- Opening Delimiter -
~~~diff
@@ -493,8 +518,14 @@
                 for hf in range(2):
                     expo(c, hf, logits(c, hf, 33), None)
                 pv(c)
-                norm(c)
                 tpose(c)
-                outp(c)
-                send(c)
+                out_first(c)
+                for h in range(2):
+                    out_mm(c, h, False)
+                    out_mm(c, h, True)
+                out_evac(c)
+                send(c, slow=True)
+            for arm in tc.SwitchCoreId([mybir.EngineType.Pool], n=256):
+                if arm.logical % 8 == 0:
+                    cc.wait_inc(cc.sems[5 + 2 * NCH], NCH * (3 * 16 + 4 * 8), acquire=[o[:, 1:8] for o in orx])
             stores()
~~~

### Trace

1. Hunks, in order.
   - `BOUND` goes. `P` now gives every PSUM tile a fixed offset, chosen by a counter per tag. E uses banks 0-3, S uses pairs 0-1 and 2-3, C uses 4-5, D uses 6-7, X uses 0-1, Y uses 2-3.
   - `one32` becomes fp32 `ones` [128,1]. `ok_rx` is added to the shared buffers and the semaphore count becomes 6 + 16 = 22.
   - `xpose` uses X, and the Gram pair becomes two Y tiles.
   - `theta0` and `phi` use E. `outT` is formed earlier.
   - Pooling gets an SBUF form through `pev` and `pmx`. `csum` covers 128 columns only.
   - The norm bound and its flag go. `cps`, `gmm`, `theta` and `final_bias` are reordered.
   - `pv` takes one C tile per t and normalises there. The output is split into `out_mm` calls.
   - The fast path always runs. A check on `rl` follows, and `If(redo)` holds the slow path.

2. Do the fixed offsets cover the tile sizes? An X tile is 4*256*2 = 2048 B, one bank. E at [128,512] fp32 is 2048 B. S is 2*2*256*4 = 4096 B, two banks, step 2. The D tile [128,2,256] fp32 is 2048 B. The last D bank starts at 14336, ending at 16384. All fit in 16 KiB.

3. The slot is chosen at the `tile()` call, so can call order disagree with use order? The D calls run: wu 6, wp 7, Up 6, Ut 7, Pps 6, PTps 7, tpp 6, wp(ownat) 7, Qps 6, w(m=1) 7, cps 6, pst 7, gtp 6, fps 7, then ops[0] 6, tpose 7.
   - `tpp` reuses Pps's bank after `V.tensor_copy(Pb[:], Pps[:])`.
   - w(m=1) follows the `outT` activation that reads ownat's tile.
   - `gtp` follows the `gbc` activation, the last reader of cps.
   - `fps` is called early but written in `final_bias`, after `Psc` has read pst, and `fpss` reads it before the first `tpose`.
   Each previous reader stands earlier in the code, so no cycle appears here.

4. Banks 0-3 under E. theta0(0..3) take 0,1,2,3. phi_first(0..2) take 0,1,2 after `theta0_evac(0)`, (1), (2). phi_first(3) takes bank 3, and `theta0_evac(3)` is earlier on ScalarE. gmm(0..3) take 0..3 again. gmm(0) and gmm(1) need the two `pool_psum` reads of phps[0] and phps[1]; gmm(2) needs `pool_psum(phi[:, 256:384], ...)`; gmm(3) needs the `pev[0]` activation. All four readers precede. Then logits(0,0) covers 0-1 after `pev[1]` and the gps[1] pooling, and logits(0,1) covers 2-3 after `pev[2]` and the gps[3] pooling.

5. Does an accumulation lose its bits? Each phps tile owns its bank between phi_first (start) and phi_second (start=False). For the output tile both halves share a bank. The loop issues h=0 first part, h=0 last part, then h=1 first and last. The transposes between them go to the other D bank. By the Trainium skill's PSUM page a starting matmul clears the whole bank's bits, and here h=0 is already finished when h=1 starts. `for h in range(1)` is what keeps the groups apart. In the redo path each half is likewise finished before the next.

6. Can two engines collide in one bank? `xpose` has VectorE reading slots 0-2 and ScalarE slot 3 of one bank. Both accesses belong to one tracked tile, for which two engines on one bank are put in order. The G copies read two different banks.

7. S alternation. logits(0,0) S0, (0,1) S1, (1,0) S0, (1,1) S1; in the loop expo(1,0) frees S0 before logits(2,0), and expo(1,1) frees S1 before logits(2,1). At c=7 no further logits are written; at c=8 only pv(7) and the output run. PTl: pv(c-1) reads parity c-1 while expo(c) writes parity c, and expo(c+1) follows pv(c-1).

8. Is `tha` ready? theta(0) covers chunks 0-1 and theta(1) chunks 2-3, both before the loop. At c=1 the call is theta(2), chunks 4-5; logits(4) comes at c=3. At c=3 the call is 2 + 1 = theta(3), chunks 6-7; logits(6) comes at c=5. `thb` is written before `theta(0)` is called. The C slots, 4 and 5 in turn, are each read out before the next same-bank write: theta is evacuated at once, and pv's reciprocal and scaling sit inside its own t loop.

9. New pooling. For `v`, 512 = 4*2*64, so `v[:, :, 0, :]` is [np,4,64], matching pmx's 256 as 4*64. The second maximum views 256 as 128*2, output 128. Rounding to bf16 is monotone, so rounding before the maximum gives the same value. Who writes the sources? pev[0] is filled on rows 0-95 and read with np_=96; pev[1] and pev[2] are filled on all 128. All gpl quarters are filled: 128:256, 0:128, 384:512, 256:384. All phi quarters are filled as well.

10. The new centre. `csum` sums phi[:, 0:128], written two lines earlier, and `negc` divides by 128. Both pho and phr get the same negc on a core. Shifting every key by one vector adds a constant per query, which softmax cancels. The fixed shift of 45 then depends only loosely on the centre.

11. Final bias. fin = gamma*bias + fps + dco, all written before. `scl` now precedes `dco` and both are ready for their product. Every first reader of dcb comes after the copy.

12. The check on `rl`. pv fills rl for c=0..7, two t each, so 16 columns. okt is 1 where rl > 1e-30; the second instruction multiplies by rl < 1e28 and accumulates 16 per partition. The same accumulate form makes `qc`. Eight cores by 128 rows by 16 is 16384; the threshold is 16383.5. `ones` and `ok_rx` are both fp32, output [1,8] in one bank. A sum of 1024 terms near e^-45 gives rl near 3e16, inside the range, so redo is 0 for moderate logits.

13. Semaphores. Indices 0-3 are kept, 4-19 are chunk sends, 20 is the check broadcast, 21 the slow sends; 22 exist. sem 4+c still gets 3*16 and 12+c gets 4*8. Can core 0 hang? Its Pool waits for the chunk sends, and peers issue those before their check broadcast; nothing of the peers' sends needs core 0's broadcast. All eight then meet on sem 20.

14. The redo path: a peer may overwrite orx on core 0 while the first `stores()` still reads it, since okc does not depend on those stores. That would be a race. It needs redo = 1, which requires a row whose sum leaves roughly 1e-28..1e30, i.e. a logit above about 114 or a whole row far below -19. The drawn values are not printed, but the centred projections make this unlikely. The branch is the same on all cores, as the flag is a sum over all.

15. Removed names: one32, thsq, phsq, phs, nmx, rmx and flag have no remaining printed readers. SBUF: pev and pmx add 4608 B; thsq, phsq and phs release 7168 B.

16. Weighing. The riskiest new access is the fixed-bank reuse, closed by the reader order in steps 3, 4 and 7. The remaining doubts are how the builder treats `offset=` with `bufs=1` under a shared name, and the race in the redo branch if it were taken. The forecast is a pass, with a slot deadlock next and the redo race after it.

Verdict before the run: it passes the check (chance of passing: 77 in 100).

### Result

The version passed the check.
- Closing Delimiter -
Requirement => On how many lines of the records above does the word "activation" appear? Answer with only that number.

Answer for this exercise => 3